Bitte ein Kilo Konvergenz

20.11.2003
Dr. Thomas Hafen thafen@computerpartner.de

Es gibt Schlagwörter, die kann man einfach nicht mehr hören. Schon bei ihrer bloßen Erwähnung sträuben sich einem die Nackenhaare. Zu diesen negativ besetzten Begriffen gehören "Konvergenz" und "Voice over IP". Seit Jahren "im Kommen", wie uns die Marketingstrategen von Cisco & Co. weismachen wollen - und immer noch nicht da. Immer noch nicht da? Falsch, ganz falsch! Vor kurzem kündigte QSC einen VoIP-Service für Privatkunden an, Sony stellt Multimedia-PCs fürs Wohnzimmer in Serie vor, und Apples "I-Pod" ist als "Digital Hub" für Musik und Daten ein absoluter Renner.

Konvergenz ist also längst schon Realität, nur scheint es keiner so recht gemerkt zu haben. Zumindest die Hälfte der TK-Fachhändler ignoriert weiter das Thema, wie eine Umfrage des TK-Distributors Partners in Europe zeigt (siehe Seite 50 der vorliegenden Ausgabe): Während 50 Prozent der Befragten angaben, Konvergenzprodukte wie beispielsweise Computer Telephony Integration erfolgreich zu verkaufen, hat die andere Hälfte nichts damit am Hut.
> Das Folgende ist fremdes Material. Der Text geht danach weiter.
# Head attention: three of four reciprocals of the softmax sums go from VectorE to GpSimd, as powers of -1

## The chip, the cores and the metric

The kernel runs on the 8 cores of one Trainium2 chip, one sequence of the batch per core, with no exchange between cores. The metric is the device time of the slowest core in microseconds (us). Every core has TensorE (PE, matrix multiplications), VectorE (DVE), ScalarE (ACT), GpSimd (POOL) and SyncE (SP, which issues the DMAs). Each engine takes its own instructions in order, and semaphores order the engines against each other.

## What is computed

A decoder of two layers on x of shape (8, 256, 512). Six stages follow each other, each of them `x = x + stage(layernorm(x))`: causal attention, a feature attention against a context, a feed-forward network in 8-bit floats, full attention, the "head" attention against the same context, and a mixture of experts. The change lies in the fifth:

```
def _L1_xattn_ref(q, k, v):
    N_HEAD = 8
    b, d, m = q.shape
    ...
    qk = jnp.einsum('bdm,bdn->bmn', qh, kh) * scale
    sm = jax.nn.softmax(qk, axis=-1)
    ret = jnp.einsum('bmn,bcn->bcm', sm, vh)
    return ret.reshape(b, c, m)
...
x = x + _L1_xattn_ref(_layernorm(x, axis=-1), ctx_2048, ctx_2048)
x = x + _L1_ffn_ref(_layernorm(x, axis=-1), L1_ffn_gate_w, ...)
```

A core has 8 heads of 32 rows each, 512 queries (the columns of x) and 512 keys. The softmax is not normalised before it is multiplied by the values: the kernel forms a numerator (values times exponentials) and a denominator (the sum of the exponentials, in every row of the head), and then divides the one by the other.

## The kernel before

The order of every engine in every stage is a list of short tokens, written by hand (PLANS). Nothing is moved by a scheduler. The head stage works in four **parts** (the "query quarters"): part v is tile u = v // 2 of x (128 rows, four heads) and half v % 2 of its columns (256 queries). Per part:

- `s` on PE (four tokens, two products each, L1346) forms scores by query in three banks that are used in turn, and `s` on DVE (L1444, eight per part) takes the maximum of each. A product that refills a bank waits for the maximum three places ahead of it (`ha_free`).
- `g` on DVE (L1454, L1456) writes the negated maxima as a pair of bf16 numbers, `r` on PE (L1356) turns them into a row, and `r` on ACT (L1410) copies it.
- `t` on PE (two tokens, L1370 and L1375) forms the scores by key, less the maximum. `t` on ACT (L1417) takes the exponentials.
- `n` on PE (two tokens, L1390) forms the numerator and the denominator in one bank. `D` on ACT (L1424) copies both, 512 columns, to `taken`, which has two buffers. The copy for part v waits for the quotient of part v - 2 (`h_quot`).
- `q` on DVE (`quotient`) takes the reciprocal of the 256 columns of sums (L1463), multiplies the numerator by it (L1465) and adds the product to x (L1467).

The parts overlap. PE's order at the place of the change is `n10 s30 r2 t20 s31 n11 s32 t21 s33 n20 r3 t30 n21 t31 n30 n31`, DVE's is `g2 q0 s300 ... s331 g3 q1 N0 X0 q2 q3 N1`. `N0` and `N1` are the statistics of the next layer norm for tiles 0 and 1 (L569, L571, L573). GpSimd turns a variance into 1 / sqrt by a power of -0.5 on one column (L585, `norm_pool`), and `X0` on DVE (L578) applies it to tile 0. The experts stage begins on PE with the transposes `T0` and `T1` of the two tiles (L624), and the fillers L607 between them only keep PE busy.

Warum diese Händler sich verweigern, kann man nur vermuten. Vielleicht sind sie durchs Kistenschieben derart ausgelastet, dass sie zum Telefonhörer nicht auch noch Software verkaufen wollen. Vielleicht bekommen sie schon bei der Vorstellung graue Haare, einen "Konvergenzbeauftragten" abkommandieren oder ein "Kompetenzzentrum Konvergenz" gründen zu müssen. Wahrscheinlich sind sie aber von der Tatsache überzeugt, dass man Konvergenz nicht verkaufen kann. Und damit liegen sie absolut richtig. Kein Kunde - egal ob fürs Unternehmen oder für zu Hause - kauft sich eben schnell mal ein "Kilo Konvergenz". Aber wer beim Freund oder Kollegen gesehen hat, wie leicht sich Sprachnachrichten an E-Mail-Programme weiterleiten und dort verwalten lassen, der will diese Funktion vielleicht auch haben - und ist mittendrin im Konvergenzthema Unified Messaging.

Dumm nur, wenn der Händler seiner Wahl das nicht bieten will, weil das alles ja "so kompliziert" ist und nicht in sein Portfolio zwischen Kabel und TK-Anlage passt. Dann macht das Geschäft eben ein anderer, der ohne Berührungsängste und ohne den Anspruch, alles abdecken zu müssen, genau dort konvergente Lösungen anbietet, wo der Kunde sie haben will. Zugegeben, das erfordert ein bisschen Mut, Gespür für die Bedürfnisse der Kunden und den Willen, in neue Kompetenzen zu investieren. Aber es bedeutet sicher nicht, dass man Unsummen und Mannjahre investieren muss, damit man jedes Konvergenzthema, von der VoIP-Anlage bis zum Metro-Ethernet, abfeiern kann. Wer mutig, aber besonnen handelt und sich auf neue Geschäftsfelder einlässt, dort, wo der Kunde dies honoriert, wird auch in Zukunft zu den 50 und mehr Prozent der Händler gehören, die mit der ungeliebten Konvergenz gute Geschäfte machen - ohne sie unbedingt beim abgenutzten Namen nennen zu müssen.